Two Design Paradigms

Object detection architectures have gradually diverged into two mainstream strategies: two-stage and one-stage.

  • Two-stage architectures, such as Faster R-CNN and Libra R-CNN, first generate region proposals, then perform classification and bounding box regression. This approach provides higher accuracy and stronger region modeling ability, suitable for tasks requiring precise detection. Anchor-free versions like RepPoints have appeared later to alleviate anchor design limitations.

  • One-stage architectures, like YOLO, SSD, and RetinaNet, perform dense predictions directly on the whole image without generating region proposals, trading for higher efficiency and faster inference. With the emergence of anchor-free designs (e.g., CenterNet, FCOS, CornerNet), these methods have begun challenging the accuracy advantage traditionally held by two-stage architectures.

The divergence between these two routes essentially reflects the trade-off between "speed" and "accuracy," and YOLOv4’s design attempts to find the best balance on this spectrum.

Neck for Feature Fusion

With the increasing depth and breadth of the Backbone, effectively integrating multi-level features becomes critical for subsequent predictions.

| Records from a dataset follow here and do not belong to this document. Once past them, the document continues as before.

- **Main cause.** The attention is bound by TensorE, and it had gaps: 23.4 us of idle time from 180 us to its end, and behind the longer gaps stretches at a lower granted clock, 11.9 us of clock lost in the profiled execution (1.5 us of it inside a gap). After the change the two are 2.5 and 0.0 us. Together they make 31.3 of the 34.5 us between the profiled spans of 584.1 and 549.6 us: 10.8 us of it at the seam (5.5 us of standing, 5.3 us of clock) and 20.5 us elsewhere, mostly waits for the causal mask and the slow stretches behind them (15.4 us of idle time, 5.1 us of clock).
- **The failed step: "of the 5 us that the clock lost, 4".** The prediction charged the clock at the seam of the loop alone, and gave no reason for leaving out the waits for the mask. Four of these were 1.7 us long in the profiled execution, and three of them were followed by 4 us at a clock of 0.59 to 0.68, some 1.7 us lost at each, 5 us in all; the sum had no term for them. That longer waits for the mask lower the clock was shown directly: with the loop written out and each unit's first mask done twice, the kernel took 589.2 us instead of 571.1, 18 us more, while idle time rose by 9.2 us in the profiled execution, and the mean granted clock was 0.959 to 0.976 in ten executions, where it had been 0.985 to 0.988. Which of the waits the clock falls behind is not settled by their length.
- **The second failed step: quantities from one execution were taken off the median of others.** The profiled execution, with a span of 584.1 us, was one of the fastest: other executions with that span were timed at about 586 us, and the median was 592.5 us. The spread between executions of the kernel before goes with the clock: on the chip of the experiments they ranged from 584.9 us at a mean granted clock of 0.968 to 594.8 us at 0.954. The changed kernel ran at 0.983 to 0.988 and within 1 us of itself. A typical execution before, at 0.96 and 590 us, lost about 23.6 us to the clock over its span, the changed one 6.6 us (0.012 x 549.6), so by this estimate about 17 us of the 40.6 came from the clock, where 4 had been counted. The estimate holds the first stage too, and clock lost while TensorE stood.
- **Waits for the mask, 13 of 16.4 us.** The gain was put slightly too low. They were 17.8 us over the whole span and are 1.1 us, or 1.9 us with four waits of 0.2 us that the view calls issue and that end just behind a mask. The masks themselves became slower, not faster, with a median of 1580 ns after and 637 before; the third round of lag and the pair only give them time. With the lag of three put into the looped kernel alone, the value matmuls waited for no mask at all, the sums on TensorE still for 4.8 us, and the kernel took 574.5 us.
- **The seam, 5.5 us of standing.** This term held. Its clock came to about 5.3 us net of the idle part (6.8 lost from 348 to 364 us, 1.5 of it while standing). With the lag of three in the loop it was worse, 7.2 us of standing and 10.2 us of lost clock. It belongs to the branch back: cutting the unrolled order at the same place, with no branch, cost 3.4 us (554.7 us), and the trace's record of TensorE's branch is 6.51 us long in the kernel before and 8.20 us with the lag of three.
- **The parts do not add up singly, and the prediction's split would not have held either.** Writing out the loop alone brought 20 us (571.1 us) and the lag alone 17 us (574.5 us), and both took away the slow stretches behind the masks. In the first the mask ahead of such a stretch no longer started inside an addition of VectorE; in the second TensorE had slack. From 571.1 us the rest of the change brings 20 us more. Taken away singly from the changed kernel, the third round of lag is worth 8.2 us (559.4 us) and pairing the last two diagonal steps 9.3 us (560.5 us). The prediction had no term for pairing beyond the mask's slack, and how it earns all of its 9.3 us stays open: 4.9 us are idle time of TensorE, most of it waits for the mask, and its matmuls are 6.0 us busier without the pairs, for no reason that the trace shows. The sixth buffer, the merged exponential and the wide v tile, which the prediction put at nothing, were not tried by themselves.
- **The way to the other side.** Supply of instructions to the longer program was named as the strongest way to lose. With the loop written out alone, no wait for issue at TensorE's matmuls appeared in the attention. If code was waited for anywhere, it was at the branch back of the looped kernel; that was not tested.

This is the original purpose of the Neck module: to complement semantic information and localization cues, providing the Head with input rich in semantics and spatial details. Common approaches include:

  • FPN (Feature Pyramid Network) pioneered the top-down fusion structure, progressively upsampling and merging high-level semantic signals.
  • PAN (Path Aggregation Network) adds a bottom-up path to enhance shallow feature feedback.
  • BiFPN / NAS-FPN further pursue efficiency and performance extremes, using learnable weights for bidirectional fusion and neural architecture search (NAS) for optimal configurations.
  • ASPP / RFB / SAM modules strengthen feature representation through spatial pyramids, receptive field design, or attention mechanisms.

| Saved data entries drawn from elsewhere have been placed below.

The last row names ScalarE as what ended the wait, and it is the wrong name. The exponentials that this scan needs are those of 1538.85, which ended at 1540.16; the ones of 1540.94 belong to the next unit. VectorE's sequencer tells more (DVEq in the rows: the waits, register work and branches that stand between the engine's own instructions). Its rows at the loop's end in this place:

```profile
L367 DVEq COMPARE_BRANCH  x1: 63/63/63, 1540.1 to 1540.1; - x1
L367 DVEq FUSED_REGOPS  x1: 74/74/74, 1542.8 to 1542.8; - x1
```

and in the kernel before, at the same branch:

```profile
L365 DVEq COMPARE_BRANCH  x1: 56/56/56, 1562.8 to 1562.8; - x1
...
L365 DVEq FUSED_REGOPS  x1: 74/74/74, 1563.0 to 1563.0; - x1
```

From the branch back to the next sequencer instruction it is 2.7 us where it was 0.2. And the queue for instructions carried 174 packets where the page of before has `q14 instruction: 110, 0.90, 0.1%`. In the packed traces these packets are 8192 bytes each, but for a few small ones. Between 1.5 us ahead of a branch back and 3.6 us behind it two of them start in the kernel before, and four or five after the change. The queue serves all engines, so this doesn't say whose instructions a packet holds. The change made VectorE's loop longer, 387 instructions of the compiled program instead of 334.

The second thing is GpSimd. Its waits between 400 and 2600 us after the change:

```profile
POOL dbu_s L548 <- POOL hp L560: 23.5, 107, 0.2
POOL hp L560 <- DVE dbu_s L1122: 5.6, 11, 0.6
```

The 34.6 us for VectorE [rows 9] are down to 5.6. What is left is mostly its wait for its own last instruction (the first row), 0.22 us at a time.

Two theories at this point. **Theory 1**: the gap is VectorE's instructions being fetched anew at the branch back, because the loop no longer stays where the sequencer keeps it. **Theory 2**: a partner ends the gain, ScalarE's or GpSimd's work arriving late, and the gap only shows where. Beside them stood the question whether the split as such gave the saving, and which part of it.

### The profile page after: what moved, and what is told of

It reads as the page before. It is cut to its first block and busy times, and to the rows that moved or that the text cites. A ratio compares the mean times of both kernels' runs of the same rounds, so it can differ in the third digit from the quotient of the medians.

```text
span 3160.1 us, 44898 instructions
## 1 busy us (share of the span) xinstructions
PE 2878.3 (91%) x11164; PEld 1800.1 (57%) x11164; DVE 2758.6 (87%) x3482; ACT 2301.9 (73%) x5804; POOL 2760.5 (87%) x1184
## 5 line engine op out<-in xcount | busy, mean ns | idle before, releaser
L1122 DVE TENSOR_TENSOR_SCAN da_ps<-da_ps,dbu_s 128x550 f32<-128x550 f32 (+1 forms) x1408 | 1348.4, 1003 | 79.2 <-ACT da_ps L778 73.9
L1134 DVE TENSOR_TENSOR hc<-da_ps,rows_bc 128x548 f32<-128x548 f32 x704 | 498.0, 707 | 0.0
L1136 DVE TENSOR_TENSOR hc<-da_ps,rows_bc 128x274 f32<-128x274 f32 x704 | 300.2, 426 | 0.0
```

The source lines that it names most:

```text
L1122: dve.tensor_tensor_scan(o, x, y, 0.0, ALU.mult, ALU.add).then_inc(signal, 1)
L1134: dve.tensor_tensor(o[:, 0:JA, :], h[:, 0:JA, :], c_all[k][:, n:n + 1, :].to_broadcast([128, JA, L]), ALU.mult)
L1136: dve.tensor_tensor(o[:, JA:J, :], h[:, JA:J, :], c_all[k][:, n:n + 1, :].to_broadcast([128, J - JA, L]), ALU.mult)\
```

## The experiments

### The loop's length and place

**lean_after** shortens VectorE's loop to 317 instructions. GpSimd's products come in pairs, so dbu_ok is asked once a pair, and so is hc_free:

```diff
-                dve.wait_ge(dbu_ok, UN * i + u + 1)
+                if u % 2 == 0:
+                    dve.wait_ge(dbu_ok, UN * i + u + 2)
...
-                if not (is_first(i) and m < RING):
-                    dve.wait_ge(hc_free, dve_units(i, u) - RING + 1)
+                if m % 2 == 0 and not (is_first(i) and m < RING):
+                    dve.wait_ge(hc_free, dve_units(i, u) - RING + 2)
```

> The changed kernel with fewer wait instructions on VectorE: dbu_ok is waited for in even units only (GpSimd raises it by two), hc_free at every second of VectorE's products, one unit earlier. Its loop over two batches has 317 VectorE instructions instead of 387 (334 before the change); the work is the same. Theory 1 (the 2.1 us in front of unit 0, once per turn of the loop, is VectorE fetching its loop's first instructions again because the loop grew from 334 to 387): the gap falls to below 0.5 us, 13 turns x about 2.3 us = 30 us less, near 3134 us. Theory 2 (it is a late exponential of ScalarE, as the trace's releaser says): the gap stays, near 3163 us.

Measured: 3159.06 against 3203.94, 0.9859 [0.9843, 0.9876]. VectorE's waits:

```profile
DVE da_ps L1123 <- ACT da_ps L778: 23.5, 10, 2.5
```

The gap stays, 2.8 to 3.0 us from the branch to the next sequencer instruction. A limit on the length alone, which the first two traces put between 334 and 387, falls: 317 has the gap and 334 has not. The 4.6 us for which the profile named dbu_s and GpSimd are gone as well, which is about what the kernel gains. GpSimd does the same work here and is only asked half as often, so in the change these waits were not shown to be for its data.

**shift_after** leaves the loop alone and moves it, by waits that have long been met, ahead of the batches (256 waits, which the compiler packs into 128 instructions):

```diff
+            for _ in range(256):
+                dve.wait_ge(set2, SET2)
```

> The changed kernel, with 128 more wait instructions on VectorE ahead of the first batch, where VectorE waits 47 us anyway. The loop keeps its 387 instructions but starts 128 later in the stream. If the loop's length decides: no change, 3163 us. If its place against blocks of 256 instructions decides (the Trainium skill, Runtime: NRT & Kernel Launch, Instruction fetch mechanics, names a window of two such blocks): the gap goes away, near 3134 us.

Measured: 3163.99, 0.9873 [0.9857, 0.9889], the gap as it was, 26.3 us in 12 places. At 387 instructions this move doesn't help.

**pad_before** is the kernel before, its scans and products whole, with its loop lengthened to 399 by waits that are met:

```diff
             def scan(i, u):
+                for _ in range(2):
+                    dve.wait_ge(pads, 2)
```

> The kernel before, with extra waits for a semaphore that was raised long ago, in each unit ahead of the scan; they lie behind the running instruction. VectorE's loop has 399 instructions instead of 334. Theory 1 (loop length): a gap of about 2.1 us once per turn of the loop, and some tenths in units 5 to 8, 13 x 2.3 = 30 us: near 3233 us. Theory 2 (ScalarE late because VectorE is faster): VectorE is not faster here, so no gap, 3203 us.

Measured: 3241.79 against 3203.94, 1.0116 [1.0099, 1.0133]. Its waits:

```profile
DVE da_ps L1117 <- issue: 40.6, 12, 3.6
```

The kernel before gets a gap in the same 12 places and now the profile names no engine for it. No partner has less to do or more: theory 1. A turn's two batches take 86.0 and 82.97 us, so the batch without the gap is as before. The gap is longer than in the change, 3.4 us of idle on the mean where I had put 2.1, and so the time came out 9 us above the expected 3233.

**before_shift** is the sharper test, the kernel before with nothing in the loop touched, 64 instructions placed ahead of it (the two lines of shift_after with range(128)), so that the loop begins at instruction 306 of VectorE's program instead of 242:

The core challenge behind these designs is how to improve multi-scale understanding and feature expressiveness without excessively sacrificing speed.

Backbones Designed for Detection

As model design moves towards modularity and interchangeability, some researchers revisit the backbone itself, redesigning feature extractors specifically tailored for detection tasks.

  • DetNet and DetNAS shift the backbone from classification-oriented to detection-oriented, emphasizing maintaining high resolution and detection-awareness.
  • SpineNet highlights diverse data flows and flexible feature combinations, integrating NAS to find the best network configuration.
  • HitDetector designs the entire pipeline from input to prediction based on task requirements, allowing modules to synergize effectively.

This direction signifies that task demands have shifted from image classification to localization and bounding box regression, and simply applying classification backbones no longer meets detection complexity. Therefore, redesigning the backbone may be a more efficient solution.

Training Optimization Techniques

In object detection training, a class of techniques collectively called "Bag of Freebies" is widely used.

These refer to techniques that only increase training cost but do not affect inference efficiency. In other words, their purpose is to improve model accuracy and generalization without compromising inference speed.

These techniques can be categorized into three main types: data augmentation, label processing, and loss function optimization.

Data Augmentation

The generalization ability of object detection models largely depends on the diversity of input data. To enable the model to adapt to images in different environments, data augmentation is the most common and effective strategy.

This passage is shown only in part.